High Multiplicity pp and pA Collisions: Hydrodynamics at its Edge

TL;DR

This paper explores the applicability of hydrodynamics to high-multiplicity pp and pA collisions, analyzing flow behaviors and viscous corrections through analytical models and idealized cases.

Contribution

It provides an analytical study of hydrodynamic behavior and viscous corrections in high-multiplicity small-system collisions, extending understanding beyond numerical simulations.

Findings

Radial flow increases from AA to pA collisions.

Elliptic flow decreases from AA to pA collisions.

Viscous corrections grow from AA to pp but stay manageable.

Abstract

With growing multiplicity, the pp and pA collisions enter the domain where the macroscopic description (thermodynamics and hydrodynamics) becomes applicable.
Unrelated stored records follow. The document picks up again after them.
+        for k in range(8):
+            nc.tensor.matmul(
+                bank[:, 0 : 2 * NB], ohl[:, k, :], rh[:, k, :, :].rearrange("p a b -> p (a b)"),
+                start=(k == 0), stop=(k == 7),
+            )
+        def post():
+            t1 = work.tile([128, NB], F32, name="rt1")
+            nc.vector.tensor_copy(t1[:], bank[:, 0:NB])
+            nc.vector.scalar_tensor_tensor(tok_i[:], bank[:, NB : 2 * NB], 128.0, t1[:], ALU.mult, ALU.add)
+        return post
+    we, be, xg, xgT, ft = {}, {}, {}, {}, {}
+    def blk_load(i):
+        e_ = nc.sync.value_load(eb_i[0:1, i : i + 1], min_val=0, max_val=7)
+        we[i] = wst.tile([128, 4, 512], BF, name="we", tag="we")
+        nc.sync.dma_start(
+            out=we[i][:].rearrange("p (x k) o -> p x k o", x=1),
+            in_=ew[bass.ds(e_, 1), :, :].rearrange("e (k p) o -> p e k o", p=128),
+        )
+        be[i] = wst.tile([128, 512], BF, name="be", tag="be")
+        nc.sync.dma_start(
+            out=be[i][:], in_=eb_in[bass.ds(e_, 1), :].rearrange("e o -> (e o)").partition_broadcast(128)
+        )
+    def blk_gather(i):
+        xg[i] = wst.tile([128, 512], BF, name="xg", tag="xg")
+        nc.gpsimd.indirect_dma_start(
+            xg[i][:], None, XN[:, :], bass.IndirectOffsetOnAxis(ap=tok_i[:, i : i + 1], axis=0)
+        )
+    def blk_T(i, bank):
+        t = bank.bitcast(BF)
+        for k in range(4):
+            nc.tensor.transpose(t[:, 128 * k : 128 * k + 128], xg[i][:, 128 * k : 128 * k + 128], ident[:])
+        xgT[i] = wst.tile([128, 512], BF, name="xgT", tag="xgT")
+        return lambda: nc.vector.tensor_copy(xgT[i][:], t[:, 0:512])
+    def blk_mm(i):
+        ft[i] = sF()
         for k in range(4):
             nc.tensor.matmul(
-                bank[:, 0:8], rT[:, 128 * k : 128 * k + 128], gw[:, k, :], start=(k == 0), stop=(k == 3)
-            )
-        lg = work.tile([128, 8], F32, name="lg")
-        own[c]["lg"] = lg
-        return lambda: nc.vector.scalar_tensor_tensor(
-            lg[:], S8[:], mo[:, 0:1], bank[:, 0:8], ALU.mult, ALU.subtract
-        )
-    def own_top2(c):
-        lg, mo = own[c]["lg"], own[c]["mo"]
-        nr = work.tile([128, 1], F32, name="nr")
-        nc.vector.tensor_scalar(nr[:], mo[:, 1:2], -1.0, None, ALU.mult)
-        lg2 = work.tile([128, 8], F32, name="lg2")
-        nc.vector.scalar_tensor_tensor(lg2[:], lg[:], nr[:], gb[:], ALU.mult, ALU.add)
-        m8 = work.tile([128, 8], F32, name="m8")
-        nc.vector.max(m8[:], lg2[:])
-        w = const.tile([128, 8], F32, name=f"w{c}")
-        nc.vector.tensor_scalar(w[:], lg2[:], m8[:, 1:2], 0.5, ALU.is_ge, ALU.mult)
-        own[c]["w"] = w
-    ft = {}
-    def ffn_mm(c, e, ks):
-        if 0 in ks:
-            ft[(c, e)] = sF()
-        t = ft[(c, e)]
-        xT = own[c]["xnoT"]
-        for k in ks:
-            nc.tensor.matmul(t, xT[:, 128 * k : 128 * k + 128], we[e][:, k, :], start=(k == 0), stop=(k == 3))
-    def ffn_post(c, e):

We discuss this situation, first with simplified thought experiments, then with some idealized representative cases, and finally address the real data. For clarity, we don't do it numerically but analytically, using the Gubser solution. We found that the radial flow is expected to increase from central AA to central pA, while the elliptic flow decreases, with higher harmonics being comparable. In the second part of the paper we approach the problem from the opposite side, using a string-based Pomeron model. We extensively study the magnitude and distribution of the viscous corrections, in Navier-Stokes and Israel-Stuart approximations, ending with higher gradient re-summation proposed by Lublinsky and Shuryak. We found those corrections growing, from AA to pA to pp, but remaining at the manageable size even in the last case.